▸ Task to complete:
Filter this material down to the lines that contain the string "prediction", and return those lines.

▸ Raw data:
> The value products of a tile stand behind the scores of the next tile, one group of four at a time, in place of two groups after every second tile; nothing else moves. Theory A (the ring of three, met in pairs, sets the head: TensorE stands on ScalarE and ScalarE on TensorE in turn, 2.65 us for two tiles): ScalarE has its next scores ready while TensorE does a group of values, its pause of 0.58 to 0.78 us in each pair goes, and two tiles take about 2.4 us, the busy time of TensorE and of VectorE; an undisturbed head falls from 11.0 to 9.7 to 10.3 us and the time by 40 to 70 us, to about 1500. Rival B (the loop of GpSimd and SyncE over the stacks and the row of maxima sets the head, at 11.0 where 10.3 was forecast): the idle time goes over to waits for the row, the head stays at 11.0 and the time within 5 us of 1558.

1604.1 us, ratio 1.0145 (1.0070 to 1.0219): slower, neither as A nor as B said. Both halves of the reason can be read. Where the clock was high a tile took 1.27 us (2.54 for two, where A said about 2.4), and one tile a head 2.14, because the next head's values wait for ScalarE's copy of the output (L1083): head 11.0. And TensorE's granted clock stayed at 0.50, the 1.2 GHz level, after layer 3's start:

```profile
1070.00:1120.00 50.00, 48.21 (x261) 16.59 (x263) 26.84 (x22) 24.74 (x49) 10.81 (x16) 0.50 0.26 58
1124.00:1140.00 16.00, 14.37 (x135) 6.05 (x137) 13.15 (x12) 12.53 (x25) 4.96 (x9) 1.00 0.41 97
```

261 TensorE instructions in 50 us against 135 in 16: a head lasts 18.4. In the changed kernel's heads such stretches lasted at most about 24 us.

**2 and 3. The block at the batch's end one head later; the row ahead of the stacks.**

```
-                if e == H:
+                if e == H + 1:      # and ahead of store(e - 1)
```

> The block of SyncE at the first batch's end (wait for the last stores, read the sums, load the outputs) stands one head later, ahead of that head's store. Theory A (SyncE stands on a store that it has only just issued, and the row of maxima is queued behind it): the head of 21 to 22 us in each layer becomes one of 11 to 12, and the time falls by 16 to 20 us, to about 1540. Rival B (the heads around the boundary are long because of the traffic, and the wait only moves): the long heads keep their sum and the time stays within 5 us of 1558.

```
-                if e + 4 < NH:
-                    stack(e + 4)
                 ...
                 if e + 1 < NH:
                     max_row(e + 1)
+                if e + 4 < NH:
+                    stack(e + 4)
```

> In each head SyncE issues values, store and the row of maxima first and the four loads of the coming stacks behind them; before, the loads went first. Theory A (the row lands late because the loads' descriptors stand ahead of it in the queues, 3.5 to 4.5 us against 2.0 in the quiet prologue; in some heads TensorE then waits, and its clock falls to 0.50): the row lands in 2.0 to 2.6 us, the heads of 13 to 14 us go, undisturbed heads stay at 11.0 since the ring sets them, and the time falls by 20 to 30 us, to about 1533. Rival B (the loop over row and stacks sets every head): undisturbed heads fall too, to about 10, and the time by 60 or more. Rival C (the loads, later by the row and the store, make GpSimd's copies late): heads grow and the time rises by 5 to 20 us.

--

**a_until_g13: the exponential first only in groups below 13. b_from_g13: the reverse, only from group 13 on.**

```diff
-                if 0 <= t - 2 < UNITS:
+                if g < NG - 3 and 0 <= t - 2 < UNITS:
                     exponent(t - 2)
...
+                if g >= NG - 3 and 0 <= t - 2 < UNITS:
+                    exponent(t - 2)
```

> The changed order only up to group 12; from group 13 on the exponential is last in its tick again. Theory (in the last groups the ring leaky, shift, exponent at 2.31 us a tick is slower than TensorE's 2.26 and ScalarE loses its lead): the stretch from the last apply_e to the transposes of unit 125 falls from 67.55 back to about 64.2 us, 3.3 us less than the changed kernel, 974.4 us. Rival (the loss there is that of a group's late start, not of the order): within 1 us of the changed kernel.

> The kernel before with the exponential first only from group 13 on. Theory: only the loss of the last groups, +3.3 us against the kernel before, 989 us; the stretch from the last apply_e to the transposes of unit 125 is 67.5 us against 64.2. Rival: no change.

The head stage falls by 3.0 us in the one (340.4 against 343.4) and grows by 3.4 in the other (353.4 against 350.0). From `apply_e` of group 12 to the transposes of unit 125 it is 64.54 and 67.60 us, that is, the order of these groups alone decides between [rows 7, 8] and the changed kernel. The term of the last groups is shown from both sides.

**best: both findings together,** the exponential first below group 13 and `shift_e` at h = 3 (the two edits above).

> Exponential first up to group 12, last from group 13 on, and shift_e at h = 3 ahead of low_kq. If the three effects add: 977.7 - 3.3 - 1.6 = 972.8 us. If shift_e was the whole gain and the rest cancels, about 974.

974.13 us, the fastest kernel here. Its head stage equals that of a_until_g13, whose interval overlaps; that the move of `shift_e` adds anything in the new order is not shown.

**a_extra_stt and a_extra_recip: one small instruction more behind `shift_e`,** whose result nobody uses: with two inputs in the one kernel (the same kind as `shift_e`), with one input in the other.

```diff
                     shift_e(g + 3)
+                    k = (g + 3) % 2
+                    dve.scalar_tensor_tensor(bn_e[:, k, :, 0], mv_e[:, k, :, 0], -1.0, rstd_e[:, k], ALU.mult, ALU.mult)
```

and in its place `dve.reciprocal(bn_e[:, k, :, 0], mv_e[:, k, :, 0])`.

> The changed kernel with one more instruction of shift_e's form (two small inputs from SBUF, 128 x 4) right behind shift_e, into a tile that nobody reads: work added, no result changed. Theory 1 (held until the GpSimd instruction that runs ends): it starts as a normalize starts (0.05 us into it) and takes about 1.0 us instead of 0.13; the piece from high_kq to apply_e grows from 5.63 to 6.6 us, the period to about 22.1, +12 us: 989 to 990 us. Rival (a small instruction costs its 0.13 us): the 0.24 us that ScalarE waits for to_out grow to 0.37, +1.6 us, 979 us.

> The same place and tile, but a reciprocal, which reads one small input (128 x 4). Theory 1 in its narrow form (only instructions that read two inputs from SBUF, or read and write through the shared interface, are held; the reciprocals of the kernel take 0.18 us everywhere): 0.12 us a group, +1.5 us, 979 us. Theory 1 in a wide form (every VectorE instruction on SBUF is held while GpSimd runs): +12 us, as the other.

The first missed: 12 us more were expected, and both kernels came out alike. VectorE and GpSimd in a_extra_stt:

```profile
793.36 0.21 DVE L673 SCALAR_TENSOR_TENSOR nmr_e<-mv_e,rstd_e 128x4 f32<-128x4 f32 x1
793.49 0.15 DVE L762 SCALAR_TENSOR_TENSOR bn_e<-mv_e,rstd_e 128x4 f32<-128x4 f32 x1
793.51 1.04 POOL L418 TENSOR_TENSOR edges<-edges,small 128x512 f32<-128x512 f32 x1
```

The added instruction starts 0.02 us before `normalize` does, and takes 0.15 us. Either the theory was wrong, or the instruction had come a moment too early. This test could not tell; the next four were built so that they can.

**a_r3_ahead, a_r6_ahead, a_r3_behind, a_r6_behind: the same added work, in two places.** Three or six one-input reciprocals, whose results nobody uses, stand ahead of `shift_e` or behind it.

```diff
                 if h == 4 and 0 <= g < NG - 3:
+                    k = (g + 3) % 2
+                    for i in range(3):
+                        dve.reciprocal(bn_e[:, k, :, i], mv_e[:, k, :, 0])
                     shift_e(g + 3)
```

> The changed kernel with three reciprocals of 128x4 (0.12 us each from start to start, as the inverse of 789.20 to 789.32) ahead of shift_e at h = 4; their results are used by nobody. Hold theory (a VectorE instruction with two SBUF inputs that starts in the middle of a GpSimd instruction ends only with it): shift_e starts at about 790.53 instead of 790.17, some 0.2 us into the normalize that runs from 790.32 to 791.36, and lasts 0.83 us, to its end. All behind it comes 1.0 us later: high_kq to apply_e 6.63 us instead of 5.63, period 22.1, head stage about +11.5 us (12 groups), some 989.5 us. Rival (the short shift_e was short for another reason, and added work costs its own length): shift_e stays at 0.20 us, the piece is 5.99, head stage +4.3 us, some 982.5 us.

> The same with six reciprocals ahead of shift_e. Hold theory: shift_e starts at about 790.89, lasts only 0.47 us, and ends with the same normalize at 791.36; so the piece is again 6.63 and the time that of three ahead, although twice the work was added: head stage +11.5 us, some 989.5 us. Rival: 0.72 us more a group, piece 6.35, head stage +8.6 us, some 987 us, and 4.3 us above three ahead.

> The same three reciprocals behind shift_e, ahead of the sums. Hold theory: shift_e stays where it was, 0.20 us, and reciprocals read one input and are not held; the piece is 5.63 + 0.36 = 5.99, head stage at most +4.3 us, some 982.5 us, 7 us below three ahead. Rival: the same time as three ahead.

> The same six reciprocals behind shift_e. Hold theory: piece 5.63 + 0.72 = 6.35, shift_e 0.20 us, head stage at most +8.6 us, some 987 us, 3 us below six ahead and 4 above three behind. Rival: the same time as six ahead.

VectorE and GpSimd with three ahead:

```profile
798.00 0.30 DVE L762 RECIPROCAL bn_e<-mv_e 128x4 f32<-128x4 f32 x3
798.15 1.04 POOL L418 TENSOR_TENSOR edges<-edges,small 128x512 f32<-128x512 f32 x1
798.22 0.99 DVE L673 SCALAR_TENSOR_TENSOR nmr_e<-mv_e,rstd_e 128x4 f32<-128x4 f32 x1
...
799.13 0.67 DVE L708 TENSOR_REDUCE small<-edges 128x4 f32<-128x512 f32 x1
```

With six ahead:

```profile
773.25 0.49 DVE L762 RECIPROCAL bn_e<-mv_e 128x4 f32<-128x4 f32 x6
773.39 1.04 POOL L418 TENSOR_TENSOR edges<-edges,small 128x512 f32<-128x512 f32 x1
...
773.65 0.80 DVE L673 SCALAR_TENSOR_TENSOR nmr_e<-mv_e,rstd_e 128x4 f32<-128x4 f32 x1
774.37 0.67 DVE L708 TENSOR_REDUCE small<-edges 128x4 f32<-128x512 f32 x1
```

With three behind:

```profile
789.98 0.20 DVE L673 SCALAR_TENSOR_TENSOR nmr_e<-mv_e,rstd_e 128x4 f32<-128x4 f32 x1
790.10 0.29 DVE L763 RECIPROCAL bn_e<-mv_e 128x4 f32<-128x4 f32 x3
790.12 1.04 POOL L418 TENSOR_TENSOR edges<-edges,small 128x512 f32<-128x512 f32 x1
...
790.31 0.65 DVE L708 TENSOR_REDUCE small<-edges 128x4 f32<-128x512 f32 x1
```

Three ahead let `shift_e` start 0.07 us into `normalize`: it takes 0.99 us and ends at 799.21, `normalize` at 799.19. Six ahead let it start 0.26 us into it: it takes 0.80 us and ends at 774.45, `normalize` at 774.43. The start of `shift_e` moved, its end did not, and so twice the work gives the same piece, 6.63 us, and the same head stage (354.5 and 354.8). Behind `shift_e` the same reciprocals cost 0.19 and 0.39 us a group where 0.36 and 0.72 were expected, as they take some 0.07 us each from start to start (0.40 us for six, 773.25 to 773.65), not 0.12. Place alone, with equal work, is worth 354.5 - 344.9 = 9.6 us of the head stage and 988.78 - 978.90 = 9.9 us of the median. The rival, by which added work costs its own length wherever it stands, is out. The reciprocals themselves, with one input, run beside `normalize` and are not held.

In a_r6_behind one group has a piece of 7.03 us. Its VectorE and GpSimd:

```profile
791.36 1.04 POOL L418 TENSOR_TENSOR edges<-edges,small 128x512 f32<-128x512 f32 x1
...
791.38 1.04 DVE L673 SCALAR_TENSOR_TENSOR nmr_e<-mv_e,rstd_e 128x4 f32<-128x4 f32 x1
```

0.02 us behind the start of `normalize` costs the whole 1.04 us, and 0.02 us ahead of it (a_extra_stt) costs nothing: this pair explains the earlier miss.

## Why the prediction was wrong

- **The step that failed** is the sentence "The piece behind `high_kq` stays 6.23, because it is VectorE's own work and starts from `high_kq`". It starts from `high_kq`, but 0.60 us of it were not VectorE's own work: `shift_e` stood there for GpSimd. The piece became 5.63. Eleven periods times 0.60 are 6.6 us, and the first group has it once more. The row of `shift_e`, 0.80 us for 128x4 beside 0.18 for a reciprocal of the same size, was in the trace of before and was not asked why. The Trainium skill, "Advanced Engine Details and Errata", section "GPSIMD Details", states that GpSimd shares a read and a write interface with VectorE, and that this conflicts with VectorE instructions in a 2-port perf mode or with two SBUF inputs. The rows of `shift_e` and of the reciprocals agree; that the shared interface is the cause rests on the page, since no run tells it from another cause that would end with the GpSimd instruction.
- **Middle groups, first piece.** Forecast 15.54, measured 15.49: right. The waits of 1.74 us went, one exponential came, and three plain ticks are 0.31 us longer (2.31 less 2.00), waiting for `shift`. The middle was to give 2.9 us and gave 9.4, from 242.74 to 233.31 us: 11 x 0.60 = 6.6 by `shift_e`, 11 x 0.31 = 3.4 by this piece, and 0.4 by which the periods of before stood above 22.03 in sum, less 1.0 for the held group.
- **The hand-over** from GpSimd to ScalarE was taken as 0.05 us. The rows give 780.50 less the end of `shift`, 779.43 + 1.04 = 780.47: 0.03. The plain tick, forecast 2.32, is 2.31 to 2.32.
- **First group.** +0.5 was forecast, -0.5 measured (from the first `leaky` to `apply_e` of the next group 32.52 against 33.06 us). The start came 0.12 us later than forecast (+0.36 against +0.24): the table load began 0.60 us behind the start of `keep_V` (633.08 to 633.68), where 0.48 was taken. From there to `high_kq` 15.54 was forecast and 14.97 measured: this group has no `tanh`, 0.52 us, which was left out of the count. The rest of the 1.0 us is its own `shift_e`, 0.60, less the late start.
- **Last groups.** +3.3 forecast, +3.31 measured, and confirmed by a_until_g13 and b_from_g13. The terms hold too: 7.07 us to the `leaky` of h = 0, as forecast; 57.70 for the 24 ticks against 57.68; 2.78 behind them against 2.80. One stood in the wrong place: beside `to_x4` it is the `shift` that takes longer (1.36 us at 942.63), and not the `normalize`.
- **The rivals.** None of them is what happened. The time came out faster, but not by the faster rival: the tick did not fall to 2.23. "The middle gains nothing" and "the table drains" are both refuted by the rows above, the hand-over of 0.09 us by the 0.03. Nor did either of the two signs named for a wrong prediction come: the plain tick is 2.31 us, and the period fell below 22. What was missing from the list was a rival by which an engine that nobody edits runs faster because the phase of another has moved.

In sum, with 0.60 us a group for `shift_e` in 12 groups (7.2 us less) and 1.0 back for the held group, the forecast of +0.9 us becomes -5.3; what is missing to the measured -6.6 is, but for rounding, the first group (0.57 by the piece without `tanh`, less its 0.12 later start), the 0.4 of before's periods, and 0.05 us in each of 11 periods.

▸ Solution to the problem:
## Why the prediction was wrong
- **The rivals.** None of them is what happened. The time came out faster, but not by the faster rival: the tick did not fall to 2.23. "The middle gains nothing" and "the table drains" are both refuted by the rows above, the hand-over of 0.09 us by the 0.03. Nor did either of the two signs named for a wrong prediction come: the plain tick is 2.31 us, and the period fell below 22. What was missing from the list was a rival by which an engine that nobody edits runs faster because the phase of another has moved.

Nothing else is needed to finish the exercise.